Les Jeunes filles
« Read this ! It’s more than a novel. In my opinion, nothing more cruel and truer has been said about young girls» (Romain Rolland).
« I read with jubilation the new Montherlant: Les Jeunes Filles. No one had ever been so close to the essential incompatibility of the human couple! »
(Roger Martin du Gard).
A superb copy: one of the 25 numbered on Holland, specially printed for « the 25 of the club from Lyon », preserved in its attractive binding signed by Madeleine Gras.
12mo of 297 pp., (1) p.
Red morocco, golden dotted patterns on covers, spine decorated in the same manner, gilt edges, covers and back preserved. M. Gras.
185 x 119 mm.
Montherlant, Henri de. Les Jeunes filles.
Paris, Bernard Grasset, 1936.
First edition of Henri de Montherlant’s most famous book.
One of the 25 numbered on Holland, specially printed for « the 25 of the club from Lyon ».
Our copy bears number 8.
« I read with jubilation the new Montherlant: Les Jeunes Filles. No one had ever been so close to the essential incompatibility of the human couple! And the author shows an admirable impartiality », wrote Roger Martin du Gard in 1936 advising his daughter to read the book.
« In this famous book by Montherlant, Man and Woman are described mercilessly in the turns of their emotional lives, the author exposing their hearts.”

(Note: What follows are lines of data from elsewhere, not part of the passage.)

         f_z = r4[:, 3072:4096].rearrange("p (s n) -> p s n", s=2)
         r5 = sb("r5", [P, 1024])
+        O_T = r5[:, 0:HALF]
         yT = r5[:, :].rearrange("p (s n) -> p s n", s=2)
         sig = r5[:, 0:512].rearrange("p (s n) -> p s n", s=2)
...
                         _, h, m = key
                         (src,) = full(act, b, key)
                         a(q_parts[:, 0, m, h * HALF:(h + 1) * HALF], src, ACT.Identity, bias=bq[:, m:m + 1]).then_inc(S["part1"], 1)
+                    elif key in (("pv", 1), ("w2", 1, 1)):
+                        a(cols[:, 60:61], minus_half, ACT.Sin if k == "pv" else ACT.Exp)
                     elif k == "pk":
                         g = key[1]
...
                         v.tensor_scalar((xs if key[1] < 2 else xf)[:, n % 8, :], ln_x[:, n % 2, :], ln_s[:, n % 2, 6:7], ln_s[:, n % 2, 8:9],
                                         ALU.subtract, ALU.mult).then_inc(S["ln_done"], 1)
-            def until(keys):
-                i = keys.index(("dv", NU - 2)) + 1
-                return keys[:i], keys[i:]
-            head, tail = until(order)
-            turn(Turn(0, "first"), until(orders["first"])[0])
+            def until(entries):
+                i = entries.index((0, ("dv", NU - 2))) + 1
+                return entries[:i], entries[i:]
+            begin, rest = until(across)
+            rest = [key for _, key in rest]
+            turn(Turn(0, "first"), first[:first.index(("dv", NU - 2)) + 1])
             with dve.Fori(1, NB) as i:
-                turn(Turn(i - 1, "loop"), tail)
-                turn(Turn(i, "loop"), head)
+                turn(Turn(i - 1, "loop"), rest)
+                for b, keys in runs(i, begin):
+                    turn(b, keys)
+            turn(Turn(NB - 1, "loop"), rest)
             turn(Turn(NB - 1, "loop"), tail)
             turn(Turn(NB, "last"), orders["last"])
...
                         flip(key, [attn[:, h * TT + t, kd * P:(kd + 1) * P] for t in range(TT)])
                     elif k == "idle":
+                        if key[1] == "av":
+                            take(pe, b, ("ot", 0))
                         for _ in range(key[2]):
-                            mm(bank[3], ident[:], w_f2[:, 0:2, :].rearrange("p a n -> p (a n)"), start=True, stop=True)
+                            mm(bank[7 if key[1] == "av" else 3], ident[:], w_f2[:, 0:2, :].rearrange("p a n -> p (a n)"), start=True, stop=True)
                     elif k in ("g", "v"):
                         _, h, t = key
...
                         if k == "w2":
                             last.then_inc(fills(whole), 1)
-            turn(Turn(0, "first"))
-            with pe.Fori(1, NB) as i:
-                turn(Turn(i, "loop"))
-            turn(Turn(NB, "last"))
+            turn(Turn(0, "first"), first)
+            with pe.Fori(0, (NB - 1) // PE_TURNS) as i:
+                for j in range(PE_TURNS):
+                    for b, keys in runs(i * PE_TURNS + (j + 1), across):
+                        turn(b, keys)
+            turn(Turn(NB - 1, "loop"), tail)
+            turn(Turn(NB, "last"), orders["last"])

« Les Jeunes filles » relies on the central figure of Costals, a successful seductive writer, to draw up an overview of gender relations.
Pierre Costals is a writer barely in his thirties but whose fame is already well established. Apart from an absolute passion for his creative work, he divides his free time the love of his brown son, born of a temporary union, and the systematic fulfillment of his sentimental fantasies. Very eclectic in this field, he lets himself be pushed by the wind of his mood, his thirst for enjoyment being matched only by his desire for absolute independence. Moreover, he succeeds well enough in reconciling the two, orchestrating them as a spiritual and fine virtuoso who is careful not to let himself be trapped in the heart.
A superb copy preserved in its binding signed by Madeleine Gras.
One of the most famous bookbinders of the 20th century, Madeleine Gras, comes from a modest background and learned her art at the school of the Central Union of Decorative Arts. She finished her training in 1922, when she exhibited at the Salon of the National Society of Fine Arts, before joining the studio of Noulhac. She settled as a craftsman from 1942 until her death in 1958.